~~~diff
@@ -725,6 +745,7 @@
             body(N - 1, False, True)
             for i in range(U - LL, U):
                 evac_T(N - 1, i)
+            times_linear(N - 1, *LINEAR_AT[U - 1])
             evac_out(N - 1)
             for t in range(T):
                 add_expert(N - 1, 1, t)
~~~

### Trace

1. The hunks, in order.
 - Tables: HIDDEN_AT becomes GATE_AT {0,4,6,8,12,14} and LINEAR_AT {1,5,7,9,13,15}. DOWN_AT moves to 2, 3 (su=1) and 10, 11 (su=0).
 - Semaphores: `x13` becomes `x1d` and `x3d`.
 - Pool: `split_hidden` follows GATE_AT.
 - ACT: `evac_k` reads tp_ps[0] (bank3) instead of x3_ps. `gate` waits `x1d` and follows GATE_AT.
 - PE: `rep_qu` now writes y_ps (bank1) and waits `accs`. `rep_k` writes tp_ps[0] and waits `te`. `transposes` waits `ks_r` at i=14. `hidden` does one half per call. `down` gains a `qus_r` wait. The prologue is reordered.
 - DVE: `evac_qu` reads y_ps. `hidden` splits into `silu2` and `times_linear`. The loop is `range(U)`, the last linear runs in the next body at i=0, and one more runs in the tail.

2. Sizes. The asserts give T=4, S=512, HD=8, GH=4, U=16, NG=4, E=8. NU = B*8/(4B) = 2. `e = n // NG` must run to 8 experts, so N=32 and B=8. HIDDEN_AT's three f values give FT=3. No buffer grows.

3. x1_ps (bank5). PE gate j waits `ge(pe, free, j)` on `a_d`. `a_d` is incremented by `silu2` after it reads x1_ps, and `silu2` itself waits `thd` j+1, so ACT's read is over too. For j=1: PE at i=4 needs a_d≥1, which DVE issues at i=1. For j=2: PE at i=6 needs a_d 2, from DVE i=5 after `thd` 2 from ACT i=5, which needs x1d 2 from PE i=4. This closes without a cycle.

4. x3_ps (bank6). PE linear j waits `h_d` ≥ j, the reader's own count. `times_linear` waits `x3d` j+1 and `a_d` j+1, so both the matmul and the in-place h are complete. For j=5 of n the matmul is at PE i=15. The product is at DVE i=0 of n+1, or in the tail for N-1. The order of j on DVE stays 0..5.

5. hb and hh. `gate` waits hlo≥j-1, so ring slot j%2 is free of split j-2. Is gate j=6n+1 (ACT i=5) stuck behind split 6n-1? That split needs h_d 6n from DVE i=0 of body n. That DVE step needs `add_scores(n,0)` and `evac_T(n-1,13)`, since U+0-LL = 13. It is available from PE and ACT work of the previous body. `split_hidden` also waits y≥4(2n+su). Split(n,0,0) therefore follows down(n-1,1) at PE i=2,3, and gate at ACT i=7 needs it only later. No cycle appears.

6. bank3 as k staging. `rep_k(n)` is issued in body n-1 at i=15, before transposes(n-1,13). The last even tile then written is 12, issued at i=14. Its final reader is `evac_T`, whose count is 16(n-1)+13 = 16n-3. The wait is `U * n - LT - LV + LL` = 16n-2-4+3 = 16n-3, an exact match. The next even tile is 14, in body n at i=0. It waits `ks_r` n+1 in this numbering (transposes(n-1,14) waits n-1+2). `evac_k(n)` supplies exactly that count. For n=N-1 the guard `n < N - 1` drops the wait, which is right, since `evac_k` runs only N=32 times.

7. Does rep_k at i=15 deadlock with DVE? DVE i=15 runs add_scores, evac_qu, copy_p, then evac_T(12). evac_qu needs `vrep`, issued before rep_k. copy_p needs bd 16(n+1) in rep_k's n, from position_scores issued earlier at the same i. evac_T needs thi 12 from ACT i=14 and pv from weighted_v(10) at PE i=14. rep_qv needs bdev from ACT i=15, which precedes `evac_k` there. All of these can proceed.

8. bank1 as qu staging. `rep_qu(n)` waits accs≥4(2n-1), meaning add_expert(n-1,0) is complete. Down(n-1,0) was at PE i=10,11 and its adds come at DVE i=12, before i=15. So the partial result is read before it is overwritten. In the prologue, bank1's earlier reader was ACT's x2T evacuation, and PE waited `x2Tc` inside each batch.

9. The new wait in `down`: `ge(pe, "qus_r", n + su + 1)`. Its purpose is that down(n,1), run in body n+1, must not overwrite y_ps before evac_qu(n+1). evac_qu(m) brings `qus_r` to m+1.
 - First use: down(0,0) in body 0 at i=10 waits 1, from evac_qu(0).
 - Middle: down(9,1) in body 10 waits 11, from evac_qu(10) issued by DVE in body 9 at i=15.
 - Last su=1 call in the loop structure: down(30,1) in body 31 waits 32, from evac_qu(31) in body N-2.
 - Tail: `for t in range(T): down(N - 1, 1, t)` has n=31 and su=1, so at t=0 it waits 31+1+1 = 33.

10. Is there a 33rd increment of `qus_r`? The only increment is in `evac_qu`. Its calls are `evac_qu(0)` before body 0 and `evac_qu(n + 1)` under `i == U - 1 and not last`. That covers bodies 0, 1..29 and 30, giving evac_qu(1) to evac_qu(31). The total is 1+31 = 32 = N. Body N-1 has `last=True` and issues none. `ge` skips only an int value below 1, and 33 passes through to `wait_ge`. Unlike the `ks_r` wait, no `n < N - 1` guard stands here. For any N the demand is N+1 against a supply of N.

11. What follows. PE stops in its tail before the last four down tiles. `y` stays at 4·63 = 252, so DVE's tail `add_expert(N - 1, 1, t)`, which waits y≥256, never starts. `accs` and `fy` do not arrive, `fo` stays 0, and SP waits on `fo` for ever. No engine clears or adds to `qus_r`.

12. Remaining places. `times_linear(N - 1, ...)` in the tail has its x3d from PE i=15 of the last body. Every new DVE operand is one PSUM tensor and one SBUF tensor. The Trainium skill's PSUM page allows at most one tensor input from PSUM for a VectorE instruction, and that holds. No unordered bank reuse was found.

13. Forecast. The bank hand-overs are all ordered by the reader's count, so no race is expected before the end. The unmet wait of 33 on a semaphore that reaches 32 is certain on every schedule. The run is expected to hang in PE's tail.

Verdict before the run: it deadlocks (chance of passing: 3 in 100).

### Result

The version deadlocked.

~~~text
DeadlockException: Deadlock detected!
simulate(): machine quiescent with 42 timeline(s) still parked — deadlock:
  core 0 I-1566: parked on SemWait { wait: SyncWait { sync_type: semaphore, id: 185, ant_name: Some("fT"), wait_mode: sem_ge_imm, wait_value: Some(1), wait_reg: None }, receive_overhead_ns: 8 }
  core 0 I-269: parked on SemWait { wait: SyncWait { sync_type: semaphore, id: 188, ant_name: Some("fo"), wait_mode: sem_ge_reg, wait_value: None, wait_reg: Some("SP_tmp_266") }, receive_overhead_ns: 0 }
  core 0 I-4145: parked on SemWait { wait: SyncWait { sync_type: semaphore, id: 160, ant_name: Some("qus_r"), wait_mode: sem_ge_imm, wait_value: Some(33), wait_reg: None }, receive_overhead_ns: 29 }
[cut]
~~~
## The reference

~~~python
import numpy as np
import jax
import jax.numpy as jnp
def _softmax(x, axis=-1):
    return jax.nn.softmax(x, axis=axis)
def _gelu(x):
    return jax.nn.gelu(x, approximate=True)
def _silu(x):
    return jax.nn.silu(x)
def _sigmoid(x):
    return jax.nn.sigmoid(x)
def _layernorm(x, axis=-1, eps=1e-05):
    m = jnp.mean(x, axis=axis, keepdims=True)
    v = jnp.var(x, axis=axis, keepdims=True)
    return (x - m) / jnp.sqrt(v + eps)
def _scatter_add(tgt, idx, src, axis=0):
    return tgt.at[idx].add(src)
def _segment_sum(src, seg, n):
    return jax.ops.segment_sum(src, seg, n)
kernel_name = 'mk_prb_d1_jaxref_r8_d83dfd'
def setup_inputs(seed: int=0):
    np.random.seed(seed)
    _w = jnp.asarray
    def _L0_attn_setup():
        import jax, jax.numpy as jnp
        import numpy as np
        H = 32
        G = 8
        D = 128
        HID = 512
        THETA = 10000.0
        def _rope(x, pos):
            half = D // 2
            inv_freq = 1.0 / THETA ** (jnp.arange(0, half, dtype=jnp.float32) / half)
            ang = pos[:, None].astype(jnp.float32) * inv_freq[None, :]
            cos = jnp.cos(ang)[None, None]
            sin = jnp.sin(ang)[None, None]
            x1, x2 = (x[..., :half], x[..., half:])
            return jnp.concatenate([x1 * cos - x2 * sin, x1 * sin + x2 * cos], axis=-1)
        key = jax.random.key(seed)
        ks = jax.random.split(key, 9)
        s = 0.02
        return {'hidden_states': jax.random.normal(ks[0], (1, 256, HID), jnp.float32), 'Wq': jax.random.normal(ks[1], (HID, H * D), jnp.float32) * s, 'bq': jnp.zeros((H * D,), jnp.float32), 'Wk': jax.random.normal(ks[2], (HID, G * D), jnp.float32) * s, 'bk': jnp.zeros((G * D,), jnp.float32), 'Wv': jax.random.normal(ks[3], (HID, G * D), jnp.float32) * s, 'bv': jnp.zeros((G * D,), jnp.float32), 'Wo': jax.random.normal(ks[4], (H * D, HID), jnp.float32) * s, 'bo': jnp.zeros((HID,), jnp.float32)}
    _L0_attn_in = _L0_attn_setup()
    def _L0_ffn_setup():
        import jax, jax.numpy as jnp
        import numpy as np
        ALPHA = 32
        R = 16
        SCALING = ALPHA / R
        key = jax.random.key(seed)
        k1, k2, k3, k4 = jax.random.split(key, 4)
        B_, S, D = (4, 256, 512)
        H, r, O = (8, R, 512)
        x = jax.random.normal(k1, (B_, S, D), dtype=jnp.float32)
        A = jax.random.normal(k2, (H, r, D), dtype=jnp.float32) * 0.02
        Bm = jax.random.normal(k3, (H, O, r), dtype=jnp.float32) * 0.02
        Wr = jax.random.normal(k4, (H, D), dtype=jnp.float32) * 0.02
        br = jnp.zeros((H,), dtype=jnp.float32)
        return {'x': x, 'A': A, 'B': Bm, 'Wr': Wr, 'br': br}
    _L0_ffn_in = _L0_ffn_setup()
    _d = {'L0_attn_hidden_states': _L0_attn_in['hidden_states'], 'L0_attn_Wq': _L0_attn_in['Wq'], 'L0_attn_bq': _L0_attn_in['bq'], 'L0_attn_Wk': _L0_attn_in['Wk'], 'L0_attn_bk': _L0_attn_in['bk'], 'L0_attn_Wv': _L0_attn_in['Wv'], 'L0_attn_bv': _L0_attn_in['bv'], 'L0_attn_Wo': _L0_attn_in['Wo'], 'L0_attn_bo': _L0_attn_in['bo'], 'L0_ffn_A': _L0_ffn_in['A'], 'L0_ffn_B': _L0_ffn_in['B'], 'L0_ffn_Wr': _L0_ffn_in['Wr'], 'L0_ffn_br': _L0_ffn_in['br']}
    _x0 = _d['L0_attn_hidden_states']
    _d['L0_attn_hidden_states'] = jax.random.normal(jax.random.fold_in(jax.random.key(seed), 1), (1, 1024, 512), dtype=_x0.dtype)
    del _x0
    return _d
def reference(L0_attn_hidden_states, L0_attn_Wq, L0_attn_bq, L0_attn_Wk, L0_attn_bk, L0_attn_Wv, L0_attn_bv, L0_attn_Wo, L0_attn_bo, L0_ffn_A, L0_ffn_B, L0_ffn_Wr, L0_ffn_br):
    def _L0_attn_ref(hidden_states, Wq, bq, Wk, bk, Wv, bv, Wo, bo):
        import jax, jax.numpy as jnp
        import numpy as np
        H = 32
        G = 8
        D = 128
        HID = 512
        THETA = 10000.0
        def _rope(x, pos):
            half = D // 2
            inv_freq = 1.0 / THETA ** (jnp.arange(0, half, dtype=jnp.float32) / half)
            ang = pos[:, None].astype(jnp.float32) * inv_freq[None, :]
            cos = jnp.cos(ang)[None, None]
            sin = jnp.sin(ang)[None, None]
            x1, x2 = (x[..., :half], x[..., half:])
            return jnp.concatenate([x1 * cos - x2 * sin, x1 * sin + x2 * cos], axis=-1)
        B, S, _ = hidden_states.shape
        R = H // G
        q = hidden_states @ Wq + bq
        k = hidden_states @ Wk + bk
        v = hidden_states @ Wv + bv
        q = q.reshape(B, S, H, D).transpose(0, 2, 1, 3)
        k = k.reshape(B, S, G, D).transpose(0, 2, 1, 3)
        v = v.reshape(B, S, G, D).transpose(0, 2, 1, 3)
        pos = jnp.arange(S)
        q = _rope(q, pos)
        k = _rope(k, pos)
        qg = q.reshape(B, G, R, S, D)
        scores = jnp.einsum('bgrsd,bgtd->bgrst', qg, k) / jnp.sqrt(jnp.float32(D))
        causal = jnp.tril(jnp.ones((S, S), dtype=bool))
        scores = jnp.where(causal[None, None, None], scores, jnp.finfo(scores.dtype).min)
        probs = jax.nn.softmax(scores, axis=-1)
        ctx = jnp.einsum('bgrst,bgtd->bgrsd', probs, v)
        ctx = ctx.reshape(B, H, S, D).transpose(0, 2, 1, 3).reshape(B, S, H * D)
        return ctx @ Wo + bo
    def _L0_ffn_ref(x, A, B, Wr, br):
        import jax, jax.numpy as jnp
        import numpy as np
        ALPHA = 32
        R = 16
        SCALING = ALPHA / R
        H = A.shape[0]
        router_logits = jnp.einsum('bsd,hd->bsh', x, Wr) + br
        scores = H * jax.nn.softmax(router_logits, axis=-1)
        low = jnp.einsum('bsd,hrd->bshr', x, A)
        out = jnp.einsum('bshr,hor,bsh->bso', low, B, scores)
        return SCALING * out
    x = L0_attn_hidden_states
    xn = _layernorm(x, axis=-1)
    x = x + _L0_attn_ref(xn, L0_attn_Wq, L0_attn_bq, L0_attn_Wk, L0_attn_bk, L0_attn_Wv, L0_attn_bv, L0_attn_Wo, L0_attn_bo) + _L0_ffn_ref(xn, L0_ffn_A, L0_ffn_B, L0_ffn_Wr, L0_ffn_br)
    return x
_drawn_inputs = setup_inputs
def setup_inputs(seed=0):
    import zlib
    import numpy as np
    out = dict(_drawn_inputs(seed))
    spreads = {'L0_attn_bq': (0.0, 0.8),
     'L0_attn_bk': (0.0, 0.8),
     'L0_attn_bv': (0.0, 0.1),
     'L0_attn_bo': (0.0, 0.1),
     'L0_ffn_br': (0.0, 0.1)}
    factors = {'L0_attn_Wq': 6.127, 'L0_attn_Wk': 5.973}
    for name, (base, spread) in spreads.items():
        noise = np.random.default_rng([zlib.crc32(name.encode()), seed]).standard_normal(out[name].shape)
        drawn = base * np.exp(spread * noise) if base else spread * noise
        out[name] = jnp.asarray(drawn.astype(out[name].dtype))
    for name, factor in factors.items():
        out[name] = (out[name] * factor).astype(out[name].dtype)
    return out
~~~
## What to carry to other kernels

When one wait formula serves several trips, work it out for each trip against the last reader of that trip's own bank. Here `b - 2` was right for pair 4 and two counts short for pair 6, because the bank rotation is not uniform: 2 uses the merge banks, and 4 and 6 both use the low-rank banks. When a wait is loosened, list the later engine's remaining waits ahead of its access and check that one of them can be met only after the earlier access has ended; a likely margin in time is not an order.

+-------+

Scan the records above for the lines holding "4. x3_ps (bank6)." and "6. bank3 as". Transcribe those two and every line between them word for word, and no others.

4. x3_ps (bank6). PE linear j waits `h_d` ≥ j, the reader's own count. `times_linear` waits `x3d` j+1 and `a_d` j+1, so both the matmul and the in-place h are complete. For j=5 of n the matmul is at PE i=15. The product is at DVE i=0 of n+1, or in the tail for N-1. The order of j on DVE stays 0..5.

5. hb and hh. `gate` waits hlo≥j-1, so ring slot j%2 is free of split j-2. Is gate j=6n+1 (ACT i=5) stuck behind split 6n-1? That split needs h_d 6n from DVE i=0 of body n. That DVE step needs `add_scores(n,0)` and `evac_T(n-1,13)`, since U+0-LL = 13. It is available from PE and ACT work of the previous body. `split_hidden` also waits y≥4(2n+su). Split(n,0,0) therefore follows down(n-1,1) at PE i=2,3, and gate at ACT i=7 needs it only later. No cycle appears.

6. bank3 as k staging. `rep_k(n)` is issued in body n-1 at i=15, before transposes(n-1,13). The last even tile then written is 12, issued at i=14. Its final reader is `evac_T`, whose count is 16(n-1)+13 = 16n-3. The wait is `U * n - LT - LV + LL` = 16n-2-4+3 = 16n-3, an exact match. The next even tile is 14, in body n at i=0. It waits `ks_r` n+1 in this numbering (transposes(n-1,14) waits n-1+2). `evac_k(n)` supplies exactly that count. For n=N-1 the guard `n < N - 1` drops the wait, which is right, since `evac_k` runs only N=32 times.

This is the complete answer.